Когда я приезжаю домой, папа заводит разговор о вечере памяти мамы. Он говорит, что соберется около сотни «самых простых людей» (это значит — опять всякие знаменитости и никаких маминых друзей), и интересуется моими планами, поскольку надо будет многое организовать и он хочет, чтобы я оказал ему помощь. Я спрашиваю, нет ли у него ощущения, что все это несколько неуместно, и он проявляет полное непонимание.
— Никаких черных повязок на рукавах и скорбных лиц, — говорит он. — Лично я намереваюсь надеть свой радужный свитер.
Разговор заканчивается еще одной неприятной прогулкой по саду.
— Ты помнишь день, когда ей делали операцию? Господи, такое ощущение, что это было сто лет тому назад, — произносит он, потирая затылок и глядя на луну.

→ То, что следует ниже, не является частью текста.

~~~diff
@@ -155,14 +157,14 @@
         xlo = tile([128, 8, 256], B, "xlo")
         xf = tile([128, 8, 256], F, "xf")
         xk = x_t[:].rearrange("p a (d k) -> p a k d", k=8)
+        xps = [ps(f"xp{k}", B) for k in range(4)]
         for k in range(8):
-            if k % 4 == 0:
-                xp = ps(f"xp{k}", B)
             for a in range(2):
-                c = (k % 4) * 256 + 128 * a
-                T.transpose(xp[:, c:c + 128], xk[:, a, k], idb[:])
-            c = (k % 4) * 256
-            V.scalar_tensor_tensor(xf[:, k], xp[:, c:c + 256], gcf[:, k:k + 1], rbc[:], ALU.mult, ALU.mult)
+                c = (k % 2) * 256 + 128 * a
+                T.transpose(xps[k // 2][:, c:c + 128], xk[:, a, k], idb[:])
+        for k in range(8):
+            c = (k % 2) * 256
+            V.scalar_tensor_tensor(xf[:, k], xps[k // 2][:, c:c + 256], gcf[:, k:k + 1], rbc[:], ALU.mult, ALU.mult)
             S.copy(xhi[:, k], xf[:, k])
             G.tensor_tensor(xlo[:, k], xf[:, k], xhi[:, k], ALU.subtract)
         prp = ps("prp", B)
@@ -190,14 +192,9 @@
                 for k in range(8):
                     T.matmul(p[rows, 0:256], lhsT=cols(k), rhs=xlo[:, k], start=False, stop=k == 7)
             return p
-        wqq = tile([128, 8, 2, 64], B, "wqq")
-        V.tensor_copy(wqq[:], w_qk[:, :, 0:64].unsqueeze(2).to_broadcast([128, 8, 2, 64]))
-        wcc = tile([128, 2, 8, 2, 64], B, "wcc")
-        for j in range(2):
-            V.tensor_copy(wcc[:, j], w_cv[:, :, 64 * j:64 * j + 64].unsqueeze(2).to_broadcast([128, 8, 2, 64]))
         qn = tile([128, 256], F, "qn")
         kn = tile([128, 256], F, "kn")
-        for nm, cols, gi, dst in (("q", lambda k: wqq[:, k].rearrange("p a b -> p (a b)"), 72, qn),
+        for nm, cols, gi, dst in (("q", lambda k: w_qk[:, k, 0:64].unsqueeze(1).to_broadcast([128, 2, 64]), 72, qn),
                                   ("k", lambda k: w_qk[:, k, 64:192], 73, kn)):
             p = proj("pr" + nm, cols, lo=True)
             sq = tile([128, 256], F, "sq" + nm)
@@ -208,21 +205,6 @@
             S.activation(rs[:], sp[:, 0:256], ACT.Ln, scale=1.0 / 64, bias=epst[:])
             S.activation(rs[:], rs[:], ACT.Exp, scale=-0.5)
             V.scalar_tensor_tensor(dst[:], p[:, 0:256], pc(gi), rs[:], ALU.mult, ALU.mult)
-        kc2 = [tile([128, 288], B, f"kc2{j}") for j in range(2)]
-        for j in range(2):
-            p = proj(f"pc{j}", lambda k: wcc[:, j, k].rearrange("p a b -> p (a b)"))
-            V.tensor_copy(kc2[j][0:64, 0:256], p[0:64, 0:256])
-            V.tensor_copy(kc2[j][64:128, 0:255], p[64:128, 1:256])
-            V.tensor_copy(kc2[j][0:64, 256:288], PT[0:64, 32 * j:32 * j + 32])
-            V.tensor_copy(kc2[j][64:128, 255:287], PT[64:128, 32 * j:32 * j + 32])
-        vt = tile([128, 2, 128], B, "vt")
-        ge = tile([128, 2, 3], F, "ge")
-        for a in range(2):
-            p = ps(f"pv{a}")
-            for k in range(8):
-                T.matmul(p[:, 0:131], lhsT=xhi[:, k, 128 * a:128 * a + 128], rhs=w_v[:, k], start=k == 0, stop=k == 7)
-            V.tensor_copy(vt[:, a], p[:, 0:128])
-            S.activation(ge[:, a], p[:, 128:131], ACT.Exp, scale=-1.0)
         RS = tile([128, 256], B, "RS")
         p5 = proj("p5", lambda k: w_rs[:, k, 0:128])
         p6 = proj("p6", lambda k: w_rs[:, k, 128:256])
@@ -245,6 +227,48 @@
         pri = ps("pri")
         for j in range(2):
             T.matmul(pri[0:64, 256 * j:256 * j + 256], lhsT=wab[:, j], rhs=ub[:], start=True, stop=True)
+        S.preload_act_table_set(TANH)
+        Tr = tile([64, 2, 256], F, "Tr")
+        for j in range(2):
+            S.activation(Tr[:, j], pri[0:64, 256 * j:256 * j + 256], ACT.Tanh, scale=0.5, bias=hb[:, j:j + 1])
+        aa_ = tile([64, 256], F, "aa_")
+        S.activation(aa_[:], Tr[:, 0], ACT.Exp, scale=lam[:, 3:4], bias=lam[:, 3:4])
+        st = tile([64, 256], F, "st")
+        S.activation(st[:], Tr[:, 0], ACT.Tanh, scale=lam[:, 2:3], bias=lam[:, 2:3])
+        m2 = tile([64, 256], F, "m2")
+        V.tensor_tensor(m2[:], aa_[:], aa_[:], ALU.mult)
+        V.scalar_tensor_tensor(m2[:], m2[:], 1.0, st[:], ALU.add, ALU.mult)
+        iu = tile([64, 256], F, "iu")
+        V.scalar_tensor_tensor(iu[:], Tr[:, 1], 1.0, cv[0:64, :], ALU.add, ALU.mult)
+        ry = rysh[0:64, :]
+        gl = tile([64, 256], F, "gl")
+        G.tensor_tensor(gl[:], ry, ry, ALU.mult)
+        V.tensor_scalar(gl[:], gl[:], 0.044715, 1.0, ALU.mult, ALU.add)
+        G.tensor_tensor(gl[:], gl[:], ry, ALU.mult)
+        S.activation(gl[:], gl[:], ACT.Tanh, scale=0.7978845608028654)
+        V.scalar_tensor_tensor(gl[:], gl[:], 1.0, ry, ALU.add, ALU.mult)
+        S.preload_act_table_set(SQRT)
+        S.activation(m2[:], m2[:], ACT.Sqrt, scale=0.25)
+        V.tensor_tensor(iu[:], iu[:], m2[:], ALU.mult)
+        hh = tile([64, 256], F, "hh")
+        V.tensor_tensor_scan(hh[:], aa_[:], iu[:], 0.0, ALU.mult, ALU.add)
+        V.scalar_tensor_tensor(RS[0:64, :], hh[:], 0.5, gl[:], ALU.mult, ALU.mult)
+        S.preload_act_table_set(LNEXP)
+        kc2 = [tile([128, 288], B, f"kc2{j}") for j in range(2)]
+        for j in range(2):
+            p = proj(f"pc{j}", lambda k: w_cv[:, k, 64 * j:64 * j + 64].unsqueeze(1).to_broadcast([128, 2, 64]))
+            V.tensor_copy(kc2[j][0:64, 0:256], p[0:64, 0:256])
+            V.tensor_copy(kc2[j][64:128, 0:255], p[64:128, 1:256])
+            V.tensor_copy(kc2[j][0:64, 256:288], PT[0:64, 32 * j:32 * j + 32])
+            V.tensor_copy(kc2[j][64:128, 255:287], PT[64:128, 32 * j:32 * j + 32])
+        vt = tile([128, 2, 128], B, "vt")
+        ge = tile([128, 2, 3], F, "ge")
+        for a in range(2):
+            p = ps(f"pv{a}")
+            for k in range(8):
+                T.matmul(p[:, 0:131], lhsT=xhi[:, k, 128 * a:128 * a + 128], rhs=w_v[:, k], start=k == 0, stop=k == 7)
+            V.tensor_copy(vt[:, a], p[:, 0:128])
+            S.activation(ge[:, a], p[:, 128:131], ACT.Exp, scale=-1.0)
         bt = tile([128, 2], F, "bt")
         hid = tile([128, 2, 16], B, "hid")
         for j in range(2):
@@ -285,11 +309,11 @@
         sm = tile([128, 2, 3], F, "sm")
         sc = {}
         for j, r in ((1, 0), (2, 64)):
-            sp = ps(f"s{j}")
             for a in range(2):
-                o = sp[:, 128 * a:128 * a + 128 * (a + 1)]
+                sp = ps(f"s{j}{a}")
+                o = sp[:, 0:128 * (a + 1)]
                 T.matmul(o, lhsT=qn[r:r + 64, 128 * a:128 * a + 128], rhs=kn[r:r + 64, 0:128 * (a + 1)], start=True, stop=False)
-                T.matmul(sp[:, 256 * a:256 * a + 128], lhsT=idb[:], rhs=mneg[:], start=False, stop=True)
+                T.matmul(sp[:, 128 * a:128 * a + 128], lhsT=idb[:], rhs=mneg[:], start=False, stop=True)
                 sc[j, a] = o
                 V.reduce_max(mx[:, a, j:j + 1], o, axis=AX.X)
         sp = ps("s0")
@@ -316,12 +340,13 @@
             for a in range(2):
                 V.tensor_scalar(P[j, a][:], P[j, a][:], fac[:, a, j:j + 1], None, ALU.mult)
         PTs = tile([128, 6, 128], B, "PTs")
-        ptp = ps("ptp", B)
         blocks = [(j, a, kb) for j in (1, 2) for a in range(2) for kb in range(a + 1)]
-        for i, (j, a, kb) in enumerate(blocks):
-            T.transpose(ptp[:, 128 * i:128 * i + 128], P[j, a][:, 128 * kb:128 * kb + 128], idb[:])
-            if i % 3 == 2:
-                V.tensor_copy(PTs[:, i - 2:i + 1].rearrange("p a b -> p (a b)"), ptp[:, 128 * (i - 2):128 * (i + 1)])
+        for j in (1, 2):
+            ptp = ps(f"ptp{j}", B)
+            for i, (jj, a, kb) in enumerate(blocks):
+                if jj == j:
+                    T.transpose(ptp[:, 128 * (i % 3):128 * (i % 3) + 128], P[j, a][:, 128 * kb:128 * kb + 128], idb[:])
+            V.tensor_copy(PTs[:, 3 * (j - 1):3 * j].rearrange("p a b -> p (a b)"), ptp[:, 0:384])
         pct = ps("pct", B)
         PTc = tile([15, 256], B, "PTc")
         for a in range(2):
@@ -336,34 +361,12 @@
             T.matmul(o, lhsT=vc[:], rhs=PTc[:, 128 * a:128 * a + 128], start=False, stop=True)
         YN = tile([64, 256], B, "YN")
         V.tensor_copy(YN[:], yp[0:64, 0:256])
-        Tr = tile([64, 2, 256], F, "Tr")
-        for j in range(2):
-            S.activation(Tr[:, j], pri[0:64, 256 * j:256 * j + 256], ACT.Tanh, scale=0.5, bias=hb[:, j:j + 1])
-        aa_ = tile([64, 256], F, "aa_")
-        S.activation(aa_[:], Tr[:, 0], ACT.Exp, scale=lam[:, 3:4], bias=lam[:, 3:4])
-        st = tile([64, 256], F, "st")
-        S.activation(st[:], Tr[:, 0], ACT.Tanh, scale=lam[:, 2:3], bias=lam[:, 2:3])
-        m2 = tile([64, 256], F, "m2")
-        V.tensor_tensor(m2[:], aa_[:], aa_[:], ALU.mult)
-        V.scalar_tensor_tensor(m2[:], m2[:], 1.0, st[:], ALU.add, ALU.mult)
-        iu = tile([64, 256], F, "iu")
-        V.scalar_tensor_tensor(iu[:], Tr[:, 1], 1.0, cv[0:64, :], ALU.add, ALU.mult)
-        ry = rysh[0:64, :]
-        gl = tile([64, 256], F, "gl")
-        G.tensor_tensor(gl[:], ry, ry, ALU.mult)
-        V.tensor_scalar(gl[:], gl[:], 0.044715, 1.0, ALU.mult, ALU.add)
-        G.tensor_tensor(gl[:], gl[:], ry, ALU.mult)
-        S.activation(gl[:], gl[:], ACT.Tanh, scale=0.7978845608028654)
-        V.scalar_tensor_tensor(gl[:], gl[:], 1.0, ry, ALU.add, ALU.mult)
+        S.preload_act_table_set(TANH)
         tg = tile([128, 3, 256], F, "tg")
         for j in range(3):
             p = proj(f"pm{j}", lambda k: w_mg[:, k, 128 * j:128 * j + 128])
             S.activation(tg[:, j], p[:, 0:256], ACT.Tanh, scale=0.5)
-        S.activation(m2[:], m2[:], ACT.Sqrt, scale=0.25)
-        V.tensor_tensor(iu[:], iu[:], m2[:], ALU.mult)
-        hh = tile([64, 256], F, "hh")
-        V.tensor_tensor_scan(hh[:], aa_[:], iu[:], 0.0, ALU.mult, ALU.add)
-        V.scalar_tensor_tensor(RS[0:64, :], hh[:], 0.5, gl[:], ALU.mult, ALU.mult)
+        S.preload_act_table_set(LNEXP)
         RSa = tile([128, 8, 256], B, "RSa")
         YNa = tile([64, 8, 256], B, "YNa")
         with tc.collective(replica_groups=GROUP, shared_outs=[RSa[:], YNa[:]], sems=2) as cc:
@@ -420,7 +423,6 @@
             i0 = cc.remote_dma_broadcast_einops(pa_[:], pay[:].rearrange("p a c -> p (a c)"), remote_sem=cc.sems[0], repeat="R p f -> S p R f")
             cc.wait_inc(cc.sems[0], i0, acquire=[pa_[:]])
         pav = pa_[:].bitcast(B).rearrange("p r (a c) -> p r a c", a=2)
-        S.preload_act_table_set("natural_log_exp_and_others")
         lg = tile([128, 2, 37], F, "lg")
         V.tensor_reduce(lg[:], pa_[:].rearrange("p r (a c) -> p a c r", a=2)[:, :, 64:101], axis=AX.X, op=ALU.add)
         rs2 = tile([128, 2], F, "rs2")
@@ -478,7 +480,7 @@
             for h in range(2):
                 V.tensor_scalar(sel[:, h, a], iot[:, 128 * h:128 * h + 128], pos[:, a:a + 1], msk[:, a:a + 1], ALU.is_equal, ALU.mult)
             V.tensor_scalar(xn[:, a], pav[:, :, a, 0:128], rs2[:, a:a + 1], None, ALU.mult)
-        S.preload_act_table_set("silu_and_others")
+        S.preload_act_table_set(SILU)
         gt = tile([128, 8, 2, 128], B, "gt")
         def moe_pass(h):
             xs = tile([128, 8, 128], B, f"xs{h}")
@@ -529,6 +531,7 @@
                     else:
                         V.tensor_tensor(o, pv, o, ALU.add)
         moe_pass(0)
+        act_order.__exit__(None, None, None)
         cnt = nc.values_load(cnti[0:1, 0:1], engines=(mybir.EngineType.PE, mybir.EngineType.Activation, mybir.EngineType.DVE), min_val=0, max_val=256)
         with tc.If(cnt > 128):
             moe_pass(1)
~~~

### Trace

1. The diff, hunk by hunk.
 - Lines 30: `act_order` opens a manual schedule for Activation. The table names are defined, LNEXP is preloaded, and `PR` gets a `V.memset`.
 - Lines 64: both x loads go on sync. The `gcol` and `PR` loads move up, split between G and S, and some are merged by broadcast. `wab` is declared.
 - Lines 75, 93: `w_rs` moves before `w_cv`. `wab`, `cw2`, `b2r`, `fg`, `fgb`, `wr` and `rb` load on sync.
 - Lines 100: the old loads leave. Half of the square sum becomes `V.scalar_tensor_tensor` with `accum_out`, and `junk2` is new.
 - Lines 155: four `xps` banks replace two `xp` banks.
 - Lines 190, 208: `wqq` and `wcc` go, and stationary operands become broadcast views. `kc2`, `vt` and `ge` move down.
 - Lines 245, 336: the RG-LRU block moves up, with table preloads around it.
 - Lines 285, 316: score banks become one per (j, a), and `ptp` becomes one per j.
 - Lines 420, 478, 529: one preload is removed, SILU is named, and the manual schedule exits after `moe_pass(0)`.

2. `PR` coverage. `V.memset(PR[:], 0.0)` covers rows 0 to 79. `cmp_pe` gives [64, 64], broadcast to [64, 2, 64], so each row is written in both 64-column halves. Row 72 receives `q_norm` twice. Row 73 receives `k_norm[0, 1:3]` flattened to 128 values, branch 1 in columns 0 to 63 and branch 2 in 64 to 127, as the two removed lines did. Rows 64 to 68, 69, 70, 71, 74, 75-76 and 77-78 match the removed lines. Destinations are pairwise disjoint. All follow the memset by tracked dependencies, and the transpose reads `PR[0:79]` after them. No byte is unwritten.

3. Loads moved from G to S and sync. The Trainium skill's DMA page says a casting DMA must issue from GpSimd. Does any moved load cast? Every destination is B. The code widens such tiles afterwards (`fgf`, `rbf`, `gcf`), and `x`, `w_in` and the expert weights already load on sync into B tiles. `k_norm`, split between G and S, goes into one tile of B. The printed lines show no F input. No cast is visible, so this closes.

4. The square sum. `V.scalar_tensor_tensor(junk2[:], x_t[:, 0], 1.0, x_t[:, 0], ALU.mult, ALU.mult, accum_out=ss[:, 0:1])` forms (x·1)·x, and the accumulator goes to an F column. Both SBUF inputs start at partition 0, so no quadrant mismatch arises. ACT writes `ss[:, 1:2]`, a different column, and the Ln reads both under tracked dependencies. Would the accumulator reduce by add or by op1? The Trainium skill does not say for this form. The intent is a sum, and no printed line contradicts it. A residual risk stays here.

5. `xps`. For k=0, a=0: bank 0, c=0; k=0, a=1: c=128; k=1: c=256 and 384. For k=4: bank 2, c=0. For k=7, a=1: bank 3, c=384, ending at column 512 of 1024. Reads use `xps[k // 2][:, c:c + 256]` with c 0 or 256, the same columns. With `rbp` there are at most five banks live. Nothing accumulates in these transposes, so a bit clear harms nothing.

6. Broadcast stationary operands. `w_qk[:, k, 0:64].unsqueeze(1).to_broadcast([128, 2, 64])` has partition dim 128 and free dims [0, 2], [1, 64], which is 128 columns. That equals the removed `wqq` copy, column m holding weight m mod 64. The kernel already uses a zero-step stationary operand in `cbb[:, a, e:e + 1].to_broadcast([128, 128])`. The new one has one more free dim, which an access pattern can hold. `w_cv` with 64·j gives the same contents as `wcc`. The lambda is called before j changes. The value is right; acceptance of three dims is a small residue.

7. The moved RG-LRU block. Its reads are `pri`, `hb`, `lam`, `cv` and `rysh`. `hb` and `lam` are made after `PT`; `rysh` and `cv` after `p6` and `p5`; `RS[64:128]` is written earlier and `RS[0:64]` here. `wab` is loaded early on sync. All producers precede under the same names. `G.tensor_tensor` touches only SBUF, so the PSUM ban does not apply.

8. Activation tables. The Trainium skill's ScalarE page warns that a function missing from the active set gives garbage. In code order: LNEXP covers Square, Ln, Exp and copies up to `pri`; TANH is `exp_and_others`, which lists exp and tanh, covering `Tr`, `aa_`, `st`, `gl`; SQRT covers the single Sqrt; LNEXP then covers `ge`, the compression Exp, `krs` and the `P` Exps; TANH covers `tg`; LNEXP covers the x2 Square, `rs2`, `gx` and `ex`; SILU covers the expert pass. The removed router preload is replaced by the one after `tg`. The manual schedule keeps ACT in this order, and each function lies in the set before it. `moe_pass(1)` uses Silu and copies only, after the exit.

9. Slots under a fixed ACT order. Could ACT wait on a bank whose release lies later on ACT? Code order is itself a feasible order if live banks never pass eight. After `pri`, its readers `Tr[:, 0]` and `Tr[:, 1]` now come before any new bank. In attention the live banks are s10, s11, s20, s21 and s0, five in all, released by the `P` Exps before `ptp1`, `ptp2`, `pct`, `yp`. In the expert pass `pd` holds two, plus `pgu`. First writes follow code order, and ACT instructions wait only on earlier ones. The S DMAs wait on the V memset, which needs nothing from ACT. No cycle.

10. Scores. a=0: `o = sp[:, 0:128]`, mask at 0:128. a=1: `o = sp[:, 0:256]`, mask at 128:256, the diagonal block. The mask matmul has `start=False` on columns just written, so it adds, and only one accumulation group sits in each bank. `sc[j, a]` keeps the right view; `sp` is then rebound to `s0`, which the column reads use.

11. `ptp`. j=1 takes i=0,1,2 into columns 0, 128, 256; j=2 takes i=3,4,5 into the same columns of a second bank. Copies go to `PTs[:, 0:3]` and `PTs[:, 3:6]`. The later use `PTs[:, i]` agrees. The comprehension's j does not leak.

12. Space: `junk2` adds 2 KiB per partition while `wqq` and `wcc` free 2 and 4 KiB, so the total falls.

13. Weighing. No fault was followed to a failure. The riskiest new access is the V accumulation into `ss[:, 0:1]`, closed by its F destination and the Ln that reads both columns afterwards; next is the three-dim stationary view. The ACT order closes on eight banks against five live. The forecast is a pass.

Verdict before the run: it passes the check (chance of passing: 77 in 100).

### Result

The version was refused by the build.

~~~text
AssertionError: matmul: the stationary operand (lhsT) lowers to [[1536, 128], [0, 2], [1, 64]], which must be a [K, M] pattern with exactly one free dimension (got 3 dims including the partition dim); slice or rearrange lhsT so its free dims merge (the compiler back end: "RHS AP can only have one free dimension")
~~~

Этот вечер уже стал частью семейной легенды. Он состоялся через пару недель после того, как ей был поставлен диагноз. Мама лежала в Чилтернской больнице, где ей должны были удалить желудок. А мы все сидели дома и ждали звонка доктора Мейтланда, чтобы узнать, успешно ли прошла операция.
— Мейтланд тогда сказал, что удалил все метастазы, и мы бросились звонить ей. Ты помнишь? Лично я никогда не забуду этот вечер, — говорит папа с возмущенным смешком. — После шестичасовой операции, во время которой ей удалили весь желудок, о чем она говорила? Твоя мать заявила, как ей хочется поскорее вернуться к глажке белья! Это была потрясающая женщина. И как она трудилась ради вас.
Я подхожу к нему и обнимаю его за плечи. Папа не реагирует, но я не убираю руку. Мне стыдно за то, что я уволился, и за то, что мы с Джеммой над ним смеялись, и я пытаюсь ему сказать, что тоже думаю о маме, но он меня перебивает.
— И вот теперь она здесь, — он высвобождается из моих объятий. — Правда, старушка? — Он делает движение рукой, проливая половину стакана на траву, и поворачивается ко мне. Он закрывает глаза, выпячивает подбородок, и веки его начинают трепетать, словно он пытается подыскать верные слова.
— Твоя мать была для меня точкой опоры, — произносит он со сдержанным достоинством. — Мы состояли с ней в браке двадцать лет. Двадцать лет! Ты когда-нибудь думал об этом? — И он, снова разозлившись, брезгливо от меня отворачивается. — Сомневаюсь. Вряд ли твои куриные мозги в состоянии осмыслить это. Мне бы очень хотелось знать, волнует тебя хоть чья-нибудь жизнь, кроме собственной?
На его лице застывает лукавая улыбка, словно речь идет о чем-то неопровержимом, что он готов подтвердить вескими доказательствами, которые я не смогу опровергнуть.
— Ну давай, старичок, я ведь твой отец, — ответь мне, ты думаешь о ком-нибудь, кроме себя? Или о чем-нибудь еще, кроме своей несчастной книги?
Я чувствую, как меня охватывает гнев. Я пытался понять его, обнять его, я ни слова не сказал о Чарли, и вот он снова на меня набрасывается. Я чувствую, как лицо заливает краска, и, глядя ему в глаза, отвечаю:
— Конечно нет! Ты что, забыл? Я ведь недоразвитая горилла.
Папа от неожиданности моргает и тут же отворачивается с равнодушным видом. С секунду мы оба молчим, а затем он резко оборачивается, словно пытаясь заглянуть мне в мозг через ноздри.